Mailman 3 1.2 tasks - NumPy-Discussion

1.2 tasks

Jarrod Millman

Aug. 4, 2008

5:45 p.m.

Here are the remaining tasks that I am aware of that need to be done before tagging 1.2.0b1 on the 8th. Median ====== The call signature for median needs to change from def median(a, axis=0, out=None, overwrite_input=False): to def median(a, axis=None, out=None, overwrite_input=False): in both numpy/ma/extras.py and numpy/lib/function_base.py Histogram ======== The call signature for histogram needs to change from def histogram(a, bins=10, range=None, normed=False, weights=None, new=False): to def histogram(a, bins=10, range=None, normed=False, weights=None, new=True): in numpy/lib/function_base.py Documentation ============ The documentation project needs to merge in its changes. Stefan will take care of this on the 5th. Please let me know ASAP if there is anything I am missing. Thanks, -- Jarrod Millman Computational Infrastructure for Research Labs 10 Giannini Hall, UC Berkeley phone: 510.643.4014 http://cirl.berkeley.edu/

Show replies by date

Darren Dale

August 2008

6:16 p.m.

Hi Jarrod, I was wondering if someone knowledgeable would please look into the behavior of concatenate() with subclasses of ndarray. I posted at scipy-dev some work on a subclass that handles units, and when two of these are concatenated, a regular ndarray is returned rather than another instance of the subclass. This behavior was discussed a while back at http://thread.gmane.org/gmane.comp.python.numeric.general/14494 . It resurfaced on enthought-dev in Sept-2007, at which point Travis responded (I hope he doesnt mind being quoted):

...

there should be no array creation functions which do not call __array_finalize__ if it is defined, and therefore, the described behavior is a bug that should be reported. The concatentate code should also respect the sub-type of the arrays being concatenated (it seems to as I look at the code...)
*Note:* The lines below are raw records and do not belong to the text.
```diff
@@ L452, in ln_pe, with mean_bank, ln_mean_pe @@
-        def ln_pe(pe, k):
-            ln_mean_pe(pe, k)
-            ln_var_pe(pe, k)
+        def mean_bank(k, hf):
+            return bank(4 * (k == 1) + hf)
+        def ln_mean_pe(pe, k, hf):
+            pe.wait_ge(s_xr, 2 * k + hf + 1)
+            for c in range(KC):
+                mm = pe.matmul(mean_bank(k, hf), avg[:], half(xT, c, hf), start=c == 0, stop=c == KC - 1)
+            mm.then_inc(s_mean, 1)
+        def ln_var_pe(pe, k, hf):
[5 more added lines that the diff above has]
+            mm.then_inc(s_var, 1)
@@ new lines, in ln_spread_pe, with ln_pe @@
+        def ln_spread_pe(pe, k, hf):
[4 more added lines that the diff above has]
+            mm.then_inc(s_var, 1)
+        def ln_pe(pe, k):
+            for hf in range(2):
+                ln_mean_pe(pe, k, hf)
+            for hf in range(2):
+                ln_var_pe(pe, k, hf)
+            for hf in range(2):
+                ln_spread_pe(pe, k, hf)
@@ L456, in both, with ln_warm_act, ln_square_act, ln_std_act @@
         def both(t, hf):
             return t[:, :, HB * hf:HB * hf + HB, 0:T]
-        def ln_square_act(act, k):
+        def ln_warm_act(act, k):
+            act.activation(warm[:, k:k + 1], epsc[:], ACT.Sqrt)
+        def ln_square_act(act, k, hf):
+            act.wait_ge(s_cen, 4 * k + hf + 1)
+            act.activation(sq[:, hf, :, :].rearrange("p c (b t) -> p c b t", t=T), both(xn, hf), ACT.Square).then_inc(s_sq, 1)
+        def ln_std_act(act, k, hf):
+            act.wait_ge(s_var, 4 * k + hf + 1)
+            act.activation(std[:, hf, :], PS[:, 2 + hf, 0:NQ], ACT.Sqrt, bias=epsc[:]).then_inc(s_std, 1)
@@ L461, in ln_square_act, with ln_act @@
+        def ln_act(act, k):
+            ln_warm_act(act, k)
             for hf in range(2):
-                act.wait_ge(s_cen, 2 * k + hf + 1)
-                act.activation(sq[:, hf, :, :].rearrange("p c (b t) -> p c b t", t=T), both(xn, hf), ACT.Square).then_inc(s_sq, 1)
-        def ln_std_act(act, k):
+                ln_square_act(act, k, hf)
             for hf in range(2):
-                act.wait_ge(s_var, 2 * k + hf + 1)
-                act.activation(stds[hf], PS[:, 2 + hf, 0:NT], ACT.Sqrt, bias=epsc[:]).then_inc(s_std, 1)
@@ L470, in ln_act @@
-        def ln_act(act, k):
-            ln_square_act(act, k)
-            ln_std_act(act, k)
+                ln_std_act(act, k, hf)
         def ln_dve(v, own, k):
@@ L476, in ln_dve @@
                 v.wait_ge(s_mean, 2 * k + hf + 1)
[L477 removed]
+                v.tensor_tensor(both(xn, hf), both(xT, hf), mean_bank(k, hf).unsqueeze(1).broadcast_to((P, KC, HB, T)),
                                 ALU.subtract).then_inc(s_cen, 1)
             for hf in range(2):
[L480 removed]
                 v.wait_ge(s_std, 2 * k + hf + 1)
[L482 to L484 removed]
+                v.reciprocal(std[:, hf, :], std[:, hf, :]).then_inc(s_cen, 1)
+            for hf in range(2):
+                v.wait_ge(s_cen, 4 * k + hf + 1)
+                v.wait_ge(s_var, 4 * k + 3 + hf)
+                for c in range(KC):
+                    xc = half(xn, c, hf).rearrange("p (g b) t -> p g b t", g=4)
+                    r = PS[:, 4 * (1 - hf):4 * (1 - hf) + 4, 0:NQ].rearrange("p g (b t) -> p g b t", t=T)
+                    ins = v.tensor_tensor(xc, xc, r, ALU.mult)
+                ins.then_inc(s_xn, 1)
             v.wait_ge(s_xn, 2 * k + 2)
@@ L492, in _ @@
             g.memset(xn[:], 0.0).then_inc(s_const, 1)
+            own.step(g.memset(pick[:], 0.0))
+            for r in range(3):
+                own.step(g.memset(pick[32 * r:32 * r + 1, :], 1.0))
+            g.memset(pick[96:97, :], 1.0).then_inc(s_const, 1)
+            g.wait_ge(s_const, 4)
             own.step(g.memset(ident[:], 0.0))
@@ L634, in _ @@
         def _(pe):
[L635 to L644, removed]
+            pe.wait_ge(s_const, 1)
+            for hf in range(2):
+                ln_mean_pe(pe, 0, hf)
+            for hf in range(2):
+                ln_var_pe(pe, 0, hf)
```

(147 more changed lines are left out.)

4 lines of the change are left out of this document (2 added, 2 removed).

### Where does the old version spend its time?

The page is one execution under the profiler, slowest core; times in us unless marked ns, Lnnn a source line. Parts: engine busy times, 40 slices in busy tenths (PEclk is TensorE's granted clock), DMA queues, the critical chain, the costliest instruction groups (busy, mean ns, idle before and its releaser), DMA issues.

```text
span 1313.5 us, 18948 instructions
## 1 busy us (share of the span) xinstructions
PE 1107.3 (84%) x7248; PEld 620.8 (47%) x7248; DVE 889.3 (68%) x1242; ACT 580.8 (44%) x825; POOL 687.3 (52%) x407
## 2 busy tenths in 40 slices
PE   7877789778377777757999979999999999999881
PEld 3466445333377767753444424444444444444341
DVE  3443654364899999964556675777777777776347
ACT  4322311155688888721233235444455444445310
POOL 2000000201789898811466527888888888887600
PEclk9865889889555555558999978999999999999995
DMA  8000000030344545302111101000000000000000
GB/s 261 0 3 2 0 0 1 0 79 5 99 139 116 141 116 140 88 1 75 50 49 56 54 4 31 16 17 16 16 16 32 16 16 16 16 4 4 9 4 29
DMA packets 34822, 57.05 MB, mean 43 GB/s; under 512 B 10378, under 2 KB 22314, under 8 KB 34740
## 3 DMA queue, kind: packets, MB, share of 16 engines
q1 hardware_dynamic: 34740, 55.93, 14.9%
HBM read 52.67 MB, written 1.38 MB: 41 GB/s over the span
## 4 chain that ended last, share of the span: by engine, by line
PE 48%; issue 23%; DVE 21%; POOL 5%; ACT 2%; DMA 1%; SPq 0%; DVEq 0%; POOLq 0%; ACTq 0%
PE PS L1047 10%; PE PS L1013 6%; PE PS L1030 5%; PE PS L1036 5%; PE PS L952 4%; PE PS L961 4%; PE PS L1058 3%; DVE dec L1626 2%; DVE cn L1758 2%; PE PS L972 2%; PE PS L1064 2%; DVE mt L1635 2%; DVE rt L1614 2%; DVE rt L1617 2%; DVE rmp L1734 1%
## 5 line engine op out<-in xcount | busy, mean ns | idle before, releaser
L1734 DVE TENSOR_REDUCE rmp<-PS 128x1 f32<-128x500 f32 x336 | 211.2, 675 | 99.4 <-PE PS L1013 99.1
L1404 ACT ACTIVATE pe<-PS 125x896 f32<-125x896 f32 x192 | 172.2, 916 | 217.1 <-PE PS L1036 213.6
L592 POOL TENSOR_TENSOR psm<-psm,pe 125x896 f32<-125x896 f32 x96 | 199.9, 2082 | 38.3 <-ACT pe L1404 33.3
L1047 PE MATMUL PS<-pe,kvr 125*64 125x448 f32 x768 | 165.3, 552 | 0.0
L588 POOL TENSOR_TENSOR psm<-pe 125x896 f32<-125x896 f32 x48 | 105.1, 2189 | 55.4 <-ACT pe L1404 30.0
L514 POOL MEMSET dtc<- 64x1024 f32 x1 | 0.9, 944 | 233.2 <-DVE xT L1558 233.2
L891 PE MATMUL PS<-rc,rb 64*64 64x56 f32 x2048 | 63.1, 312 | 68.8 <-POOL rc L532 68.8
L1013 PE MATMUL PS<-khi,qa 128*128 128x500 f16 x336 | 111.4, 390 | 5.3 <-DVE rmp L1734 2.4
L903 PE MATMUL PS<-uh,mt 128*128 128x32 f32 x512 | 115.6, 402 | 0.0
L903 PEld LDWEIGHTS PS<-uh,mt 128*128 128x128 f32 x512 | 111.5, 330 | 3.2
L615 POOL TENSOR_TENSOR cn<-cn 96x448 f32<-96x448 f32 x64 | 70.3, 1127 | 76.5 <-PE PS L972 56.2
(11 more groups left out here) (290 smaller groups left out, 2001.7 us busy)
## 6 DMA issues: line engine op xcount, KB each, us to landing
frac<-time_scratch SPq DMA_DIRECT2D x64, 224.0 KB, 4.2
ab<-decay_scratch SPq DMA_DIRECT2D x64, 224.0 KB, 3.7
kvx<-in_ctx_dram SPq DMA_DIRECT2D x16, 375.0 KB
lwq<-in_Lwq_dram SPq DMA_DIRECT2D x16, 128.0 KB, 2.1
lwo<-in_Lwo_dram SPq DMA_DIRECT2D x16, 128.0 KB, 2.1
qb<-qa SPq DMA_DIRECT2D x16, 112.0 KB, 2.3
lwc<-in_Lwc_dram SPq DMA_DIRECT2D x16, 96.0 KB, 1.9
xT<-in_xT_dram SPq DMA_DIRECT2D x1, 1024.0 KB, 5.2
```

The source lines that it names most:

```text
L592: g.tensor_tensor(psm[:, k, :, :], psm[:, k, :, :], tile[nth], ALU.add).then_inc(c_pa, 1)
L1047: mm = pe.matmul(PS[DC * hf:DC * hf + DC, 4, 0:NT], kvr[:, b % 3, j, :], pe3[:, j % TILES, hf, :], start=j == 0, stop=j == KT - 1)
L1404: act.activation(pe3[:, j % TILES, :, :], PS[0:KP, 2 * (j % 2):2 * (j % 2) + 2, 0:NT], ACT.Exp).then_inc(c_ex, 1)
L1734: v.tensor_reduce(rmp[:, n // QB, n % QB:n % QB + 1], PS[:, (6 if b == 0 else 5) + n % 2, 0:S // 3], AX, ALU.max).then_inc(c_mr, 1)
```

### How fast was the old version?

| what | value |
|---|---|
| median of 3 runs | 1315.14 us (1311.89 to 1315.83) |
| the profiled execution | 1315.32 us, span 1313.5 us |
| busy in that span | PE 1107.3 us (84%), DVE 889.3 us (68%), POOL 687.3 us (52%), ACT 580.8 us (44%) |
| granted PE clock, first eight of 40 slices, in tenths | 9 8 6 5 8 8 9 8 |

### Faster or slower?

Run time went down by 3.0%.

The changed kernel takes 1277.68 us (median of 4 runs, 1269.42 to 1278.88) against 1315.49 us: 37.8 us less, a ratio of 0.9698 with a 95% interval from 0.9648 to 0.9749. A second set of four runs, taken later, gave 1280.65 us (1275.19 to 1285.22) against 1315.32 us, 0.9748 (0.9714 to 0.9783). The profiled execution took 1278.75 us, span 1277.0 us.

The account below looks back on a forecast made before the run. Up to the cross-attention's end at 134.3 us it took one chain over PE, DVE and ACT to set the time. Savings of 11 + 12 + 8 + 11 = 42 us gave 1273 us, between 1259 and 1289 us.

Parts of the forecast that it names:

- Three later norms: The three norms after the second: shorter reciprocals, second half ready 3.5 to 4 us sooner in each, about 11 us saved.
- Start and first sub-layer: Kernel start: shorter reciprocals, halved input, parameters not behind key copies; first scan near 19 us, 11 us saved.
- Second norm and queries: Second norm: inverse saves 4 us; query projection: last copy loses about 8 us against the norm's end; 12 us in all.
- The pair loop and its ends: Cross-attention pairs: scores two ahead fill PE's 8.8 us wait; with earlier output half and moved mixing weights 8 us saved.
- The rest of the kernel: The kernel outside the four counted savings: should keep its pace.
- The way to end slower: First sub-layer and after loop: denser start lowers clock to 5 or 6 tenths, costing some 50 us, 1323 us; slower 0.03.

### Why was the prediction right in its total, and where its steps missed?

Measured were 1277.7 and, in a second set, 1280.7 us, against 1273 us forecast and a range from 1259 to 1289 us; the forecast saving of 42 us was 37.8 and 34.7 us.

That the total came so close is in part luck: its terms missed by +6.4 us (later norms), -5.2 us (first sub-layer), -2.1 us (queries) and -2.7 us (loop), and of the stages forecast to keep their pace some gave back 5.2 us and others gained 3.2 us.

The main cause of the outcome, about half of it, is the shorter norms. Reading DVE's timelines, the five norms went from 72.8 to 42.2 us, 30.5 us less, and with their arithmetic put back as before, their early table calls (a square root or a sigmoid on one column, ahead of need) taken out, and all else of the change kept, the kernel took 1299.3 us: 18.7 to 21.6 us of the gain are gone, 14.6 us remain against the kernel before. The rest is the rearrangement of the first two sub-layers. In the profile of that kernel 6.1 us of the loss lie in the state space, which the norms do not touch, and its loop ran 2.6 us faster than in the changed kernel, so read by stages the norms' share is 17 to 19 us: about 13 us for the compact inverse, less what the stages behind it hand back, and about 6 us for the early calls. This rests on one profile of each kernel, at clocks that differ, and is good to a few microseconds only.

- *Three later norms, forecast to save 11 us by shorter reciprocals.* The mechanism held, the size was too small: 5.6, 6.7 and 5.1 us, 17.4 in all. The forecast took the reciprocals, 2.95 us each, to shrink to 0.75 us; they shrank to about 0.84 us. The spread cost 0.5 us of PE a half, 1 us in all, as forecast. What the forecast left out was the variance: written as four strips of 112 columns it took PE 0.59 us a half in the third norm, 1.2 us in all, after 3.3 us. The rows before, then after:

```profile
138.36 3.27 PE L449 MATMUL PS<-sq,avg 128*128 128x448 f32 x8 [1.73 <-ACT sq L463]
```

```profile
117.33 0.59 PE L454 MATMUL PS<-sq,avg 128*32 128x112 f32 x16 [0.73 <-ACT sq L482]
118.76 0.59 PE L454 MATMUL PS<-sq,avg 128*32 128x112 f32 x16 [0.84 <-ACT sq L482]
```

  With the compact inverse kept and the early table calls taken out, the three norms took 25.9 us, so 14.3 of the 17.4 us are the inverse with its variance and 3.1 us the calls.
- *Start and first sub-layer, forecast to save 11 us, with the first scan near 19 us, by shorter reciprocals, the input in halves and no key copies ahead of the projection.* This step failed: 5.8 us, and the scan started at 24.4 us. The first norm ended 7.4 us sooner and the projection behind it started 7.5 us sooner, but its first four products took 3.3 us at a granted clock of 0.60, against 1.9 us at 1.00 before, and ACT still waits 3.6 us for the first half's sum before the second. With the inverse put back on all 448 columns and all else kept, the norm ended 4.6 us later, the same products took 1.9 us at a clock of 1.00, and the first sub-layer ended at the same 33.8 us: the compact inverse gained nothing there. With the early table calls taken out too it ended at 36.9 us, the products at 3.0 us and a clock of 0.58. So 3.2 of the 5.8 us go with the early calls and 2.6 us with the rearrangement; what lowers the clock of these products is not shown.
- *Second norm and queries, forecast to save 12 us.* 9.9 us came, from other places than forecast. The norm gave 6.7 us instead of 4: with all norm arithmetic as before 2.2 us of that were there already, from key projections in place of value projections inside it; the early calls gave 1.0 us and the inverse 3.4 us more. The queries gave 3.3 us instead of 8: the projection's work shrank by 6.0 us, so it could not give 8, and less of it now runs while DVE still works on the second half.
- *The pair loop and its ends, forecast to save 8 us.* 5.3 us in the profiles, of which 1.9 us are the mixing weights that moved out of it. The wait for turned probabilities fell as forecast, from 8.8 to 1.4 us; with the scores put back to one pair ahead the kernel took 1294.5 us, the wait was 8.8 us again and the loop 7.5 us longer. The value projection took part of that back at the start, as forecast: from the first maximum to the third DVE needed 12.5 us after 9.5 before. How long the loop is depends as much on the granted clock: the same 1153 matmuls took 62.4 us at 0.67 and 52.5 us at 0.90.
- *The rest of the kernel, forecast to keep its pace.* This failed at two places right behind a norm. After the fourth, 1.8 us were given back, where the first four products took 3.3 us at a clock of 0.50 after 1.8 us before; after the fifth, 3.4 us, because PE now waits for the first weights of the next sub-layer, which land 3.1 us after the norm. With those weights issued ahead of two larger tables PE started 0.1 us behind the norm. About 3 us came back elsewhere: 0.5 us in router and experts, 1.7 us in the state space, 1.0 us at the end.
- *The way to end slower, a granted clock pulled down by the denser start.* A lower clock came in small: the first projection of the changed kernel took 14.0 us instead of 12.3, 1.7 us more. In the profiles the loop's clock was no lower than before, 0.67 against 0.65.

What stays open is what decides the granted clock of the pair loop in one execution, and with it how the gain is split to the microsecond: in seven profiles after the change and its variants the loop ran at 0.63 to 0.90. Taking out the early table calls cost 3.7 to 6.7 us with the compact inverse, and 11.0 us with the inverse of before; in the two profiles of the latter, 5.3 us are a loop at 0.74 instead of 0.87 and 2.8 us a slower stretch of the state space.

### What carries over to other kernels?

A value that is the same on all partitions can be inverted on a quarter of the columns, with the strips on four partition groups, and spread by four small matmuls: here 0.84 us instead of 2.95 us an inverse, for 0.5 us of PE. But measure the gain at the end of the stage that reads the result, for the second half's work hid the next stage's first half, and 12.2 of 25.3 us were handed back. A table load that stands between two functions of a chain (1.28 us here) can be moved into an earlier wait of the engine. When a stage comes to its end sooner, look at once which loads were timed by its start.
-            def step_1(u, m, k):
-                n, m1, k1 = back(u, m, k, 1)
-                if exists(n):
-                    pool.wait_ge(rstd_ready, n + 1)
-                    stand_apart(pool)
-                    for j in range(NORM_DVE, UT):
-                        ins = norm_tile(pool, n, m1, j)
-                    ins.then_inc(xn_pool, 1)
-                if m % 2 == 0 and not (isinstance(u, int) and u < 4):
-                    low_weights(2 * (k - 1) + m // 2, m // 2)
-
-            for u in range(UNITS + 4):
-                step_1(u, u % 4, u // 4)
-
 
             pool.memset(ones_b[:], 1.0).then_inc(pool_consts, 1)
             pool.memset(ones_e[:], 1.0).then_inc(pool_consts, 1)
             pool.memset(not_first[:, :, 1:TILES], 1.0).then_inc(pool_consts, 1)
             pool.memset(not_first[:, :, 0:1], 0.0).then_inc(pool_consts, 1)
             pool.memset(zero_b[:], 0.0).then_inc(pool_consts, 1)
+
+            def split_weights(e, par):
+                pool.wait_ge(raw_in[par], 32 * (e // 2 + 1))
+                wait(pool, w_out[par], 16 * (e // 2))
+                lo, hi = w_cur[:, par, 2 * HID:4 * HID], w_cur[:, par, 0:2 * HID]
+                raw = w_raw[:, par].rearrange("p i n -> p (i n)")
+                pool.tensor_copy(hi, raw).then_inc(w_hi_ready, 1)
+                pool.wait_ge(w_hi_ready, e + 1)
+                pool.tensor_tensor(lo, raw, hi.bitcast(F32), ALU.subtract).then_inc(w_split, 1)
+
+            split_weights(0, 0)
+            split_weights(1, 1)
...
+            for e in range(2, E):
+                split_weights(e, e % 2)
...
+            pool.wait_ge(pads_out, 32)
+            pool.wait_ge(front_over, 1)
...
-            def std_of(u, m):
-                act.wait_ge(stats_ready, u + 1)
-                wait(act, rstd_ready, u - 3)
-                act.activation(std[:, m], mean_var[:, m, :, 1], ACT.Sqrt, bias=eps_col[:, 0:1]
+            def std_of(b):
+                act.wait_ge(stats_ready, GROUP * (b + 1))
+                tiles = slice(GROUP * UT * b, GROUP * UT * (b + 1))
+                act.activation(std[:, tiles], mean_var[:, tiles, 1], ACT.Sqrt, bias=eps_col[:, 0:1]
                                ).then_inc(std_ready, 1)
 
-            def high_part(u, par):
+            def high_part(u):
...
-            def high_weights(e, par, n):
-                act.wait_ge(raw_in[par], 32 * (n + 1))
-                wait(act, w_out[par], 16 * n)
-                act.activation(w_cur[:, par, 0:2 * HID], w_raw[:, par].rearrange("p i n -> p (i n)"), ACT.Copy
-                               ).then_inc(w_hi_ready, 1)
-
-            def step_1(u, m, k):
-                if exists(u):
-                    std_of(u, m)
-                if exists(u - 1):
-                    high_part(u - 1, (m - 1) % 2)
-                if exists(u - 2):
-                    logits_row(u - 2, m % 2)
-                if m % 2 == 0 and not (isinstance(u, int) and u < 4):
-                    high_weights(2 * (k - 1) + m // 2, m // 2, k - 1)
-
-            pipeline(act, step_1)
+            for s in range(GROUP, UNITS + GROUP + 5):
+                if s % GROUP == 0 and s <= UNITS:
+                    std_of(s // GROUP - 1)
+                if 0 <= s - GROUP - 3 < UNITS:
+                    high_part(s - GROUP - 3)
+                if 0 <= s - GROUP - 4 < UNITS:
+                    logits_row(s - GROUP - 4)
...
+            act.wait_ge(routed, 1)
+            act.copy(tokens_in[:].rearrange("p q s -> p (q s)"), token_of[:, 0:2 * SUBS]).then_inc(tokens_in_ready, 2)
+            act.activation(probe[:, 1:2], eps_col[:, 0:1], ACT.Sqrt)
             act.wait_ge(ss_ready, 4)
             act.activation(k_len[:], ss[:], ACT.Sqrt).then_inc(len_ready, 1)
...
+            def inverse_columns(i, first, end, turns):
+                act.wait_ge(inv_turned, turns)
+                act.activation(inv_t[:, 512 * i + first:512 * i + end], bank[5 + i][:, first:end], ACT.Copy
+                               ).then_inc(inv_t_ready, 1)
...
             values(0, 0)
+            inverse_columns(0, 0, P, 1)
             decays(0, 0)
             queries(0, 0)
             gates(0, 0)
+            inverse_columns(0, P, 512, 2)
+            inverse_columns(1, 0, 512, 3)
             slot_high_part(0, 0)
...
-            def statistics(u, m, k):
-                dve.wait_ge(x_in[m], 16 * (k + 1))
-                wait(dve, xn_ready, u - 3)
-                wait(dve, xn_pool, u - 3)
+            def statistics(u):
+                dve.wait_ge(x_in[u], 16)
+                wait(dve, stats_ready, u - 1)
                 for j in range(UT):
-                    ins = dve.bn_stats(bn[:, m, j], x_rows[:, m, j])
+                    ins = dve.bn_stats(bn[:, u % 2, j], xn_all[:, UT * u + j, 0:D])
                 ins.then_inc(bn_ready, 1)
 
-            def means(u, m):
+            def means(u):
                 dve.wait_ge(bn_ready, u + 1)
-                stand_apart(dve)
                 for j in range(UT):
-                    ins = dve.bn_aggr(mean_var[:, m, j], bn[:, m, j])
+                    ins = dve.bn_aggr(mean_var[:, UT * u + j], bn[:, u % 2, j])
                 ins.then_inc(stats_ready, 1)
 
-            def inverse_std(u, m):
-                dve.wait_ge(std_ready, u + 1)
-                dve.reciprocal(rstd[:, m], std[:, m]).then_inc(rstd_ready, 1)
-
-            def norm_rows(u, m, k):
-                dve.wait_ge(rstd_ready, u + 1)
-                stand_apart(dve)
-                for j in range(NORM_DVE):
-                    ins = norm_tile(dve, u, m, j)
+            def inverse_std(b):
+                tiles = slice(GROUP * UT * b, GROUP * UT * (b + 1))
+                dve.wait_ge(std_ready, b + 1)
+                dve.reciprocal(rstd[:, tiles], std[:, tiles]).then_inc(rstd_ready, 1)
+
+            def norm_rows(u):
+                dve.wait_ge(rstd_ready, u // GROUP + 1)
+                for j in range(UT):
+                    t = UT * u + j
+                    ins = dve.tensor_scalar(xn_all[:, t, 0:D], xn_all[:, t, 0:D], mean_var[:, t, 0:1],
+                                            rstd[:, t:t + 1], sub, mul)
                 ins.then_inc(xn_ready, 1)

However, the larger question of priority occurs in mixed concatenation cases which are probably being encountered. In such cases, the sub-type with the largest priority will be the resulting type (and if it's not your class then your __array_finalize__ will not be called). I wonder if this was what was being encountered rather than a "limitation of NumPy"

I encountered the problem again over the weekend with the package I am working on, which can be checked out from: "hg clone \ http://dale.chess.cornell.edu/~darren/cgi-bin/hgwebdir.cgi/quantities \ quantities" it installs in the usual way. The concat issue can the be reproduced by doing: [~] |1> from quantities import NDQuantity udunits(3): Already initialized from file "/usr/lib64/python2.5/site-packages/quantities/quantities-data/udunits.dat" [~] |2> J=NDQuantity([1.,2.,3.],'J') [~] |3> J <3> NDQuantity([ 1., 2., 3.]), kg * m^2 / s^2 [~] |4> import numpy [~] |5> numpy.concatenate([J,J]) <5> array([ 1., 2., 3., 1., 2., 3.]) Maybe this is an issue with my code, and not numpy, but since others have reported the problem before me, perhaps someone could please have a look before releasing 1.2? I dont think array priority is the problem, since I see the issue concatenating two of the same array subtypes. Regards, Darren On Monday 04 August 2008 01:45:51 pm Jarrod Millman wrote:

...

Here are the remaining tasks that I am aware of that need to be done before tagging 1.2.0b1 on the 8th.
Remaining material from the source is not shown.